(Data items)
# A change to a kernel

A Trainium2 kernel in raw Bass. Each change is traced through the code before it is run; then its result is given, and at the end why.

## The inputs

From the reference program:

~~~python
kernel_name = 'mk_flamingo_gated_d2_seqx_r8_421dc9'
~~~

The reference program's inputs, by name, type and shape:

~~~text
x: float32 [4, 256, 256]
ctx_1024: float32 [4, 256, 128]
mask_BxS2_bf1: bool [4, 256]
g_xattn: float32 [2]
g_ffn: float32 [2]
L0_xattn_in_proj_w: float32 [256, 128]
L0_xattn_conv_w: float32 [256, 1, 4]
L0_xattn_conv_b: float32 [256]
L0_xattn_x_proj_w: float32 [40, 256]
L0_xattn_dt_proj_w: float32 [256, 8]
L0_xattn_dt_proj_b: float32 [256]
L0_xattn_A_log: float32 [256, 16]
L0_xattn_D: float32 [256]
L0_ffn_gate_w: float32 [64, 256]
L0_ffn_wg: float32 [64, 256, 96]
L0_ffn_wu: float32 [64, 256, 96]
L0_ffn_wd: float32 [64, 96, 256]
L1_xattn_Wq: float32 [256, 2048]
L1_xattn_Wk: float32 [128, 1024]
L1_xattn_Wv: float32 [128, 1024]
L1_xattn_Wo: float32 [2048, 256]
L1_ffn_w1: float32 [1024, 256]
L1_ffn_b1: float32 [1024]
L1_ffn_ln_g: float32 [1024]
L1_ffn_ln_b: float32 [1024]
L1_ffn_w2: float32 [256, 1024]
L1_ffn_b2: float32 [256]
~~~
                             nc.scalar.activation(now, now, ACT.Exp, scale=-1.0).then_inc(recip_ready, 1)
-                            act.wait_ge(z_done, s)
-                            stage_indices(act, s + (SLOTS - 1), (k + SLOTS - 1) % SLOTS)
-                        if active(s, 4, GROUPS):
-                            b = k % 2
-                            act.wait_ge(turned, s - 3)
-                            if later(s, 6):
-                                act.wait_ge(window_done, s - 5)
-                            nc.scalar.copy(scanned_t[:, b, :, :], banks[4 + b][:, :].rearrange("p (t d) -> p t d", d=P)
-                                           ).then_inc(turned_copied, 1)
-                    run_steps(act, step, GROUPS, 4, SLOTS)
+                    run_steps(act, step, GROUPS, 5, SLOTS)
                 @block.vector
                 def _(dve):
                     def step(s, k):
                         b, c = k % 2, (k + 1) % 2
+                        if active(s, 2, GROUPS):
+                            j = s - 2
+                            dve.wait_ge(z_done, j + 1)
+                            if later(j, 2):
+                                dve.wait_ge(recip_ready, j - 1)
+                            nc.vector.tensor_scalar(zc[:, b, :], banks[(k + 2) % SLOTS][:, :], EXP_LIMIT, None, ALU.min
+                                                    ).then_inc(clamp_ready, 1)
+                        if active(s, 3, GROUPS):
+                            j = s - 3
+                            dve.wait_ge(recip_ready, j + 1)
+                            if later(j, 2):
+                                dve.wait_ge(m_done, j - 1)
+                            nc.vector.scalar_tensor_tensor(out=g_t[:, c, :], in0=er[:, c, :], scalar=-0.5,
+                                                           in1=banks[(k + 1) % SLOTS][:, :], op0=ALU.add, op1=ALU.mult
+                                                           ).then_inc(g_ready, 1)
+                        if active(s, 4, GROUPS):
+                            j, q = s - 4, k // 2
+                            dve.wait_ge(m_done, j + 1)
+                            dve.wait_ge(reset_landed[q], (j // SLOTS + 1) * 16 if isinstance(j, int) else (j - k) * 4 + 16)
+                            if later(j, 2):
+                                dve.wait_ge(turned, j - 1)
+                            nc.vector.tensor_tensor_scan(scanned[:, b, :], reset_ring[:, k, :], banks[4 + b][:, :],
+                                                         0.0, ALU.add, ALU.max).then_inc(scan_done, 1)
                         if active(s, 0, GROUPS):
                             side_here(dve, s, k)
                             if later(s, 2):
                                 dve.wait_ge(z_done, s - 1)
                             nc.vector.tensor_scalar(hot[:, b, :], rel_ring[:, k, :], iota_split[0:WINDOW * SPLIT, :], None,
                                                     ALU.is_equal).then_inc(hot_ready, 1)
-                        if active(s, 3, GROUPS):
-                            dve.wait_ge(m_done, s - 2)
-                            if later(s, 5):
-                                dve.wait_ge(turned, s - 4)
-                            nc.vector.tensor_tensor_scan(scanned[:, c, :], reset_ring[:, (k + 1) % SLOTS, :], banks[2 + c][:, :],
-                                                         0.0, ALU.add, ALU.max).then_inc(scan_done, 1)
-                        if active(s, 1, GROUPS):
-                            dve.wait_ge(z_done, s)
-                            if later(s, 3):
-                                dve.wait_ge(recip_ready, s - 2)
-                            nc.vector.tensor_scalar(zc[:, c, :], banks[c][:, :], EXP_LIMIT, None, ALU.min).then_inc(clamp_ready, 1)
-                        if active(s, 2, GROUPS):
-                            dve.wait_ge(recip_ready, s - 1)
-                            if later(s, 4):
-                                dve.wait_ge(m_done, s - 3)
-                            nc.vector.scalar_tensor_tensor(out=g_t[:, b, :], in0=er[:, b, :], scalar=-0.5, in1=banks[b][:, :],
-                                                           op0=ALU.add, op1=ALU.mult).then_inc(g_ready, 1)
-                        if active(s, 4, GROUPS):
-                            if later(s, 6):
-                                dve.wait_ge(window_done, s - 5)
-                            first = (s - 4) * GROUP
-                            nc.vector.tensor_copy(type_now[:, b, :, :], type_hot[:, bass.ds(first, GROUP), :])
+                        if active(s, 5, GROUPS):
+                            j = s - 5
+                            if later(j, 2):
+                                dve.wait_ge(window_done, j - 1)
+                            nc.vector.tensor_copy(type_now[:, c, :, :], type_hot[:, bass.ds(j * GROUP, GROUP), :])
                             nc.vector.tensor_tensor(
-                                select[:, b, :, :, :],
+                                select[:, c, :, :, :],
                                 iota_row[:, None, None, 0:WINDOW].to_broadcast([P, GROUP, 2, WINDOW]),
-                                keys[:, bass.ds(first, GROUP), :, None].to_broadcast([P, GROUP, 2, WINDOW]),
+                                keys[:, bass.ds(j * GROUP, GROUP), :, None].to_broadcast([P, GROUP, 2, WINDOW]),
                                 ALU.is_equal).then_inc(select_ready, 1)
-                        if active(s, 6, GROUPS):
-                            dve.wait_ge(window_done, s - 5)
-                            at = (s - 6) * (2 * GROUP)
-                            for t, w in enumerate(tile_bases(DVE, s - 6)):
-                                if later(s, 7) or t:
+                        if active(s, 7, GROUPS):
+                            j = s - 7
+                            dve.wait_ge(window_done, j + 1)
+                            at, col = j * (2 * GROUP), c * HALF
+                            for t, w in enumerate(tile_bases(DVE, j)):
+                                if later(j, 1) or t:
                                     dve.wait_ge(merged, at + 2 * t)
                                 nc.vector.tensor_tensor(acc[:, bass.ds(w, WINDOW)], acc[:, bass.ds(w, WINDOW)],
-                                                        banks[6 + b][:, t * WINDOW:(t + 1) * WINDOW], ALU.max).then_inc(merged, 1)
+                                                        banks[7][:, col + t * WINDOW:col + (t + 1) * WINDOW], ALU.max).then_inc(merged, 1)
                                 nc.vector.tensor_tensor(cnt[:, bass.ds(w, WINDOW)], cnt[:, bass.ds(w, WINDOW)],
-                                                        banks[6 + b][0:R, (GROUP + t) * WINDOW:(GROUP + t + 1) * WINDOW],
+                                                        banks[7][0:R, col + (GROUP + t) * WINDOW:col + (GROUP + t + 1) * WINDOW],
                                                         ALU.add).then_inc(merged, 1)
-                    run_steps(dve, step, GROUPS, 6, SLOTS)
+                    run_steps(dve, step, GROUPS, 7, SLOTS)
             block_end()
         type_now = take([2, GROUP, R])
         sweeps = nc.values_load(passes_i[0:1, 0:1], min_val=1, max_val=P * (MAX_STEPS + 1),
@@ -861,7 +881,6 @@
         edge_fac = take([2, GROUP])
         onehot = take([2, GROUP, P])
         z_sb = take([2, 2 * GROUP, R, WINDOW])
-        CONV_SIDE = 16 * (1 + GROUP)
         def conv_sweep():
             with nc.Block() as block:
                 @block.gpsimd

What you have to do>
Nothing beyond the line containing "x: float32 [4, 256, 256]" is to be output; the lines above, from the first one onward to that line, are to be transcribed exactly.

Response area>
# A change to a kernel

A Trainium2 kernel in raw Bass. Each change is traced through the code before it is run; then its result is given, and at the end why.

## The inputs

From the reference program:

~~~python
kernel_name = 'mk_flamingo_gated_d2_seqx_r8_421dc9'
~~~

The reference program's inputs, by name, type and shape:

~~~text
x: float32 [4, 256, 256]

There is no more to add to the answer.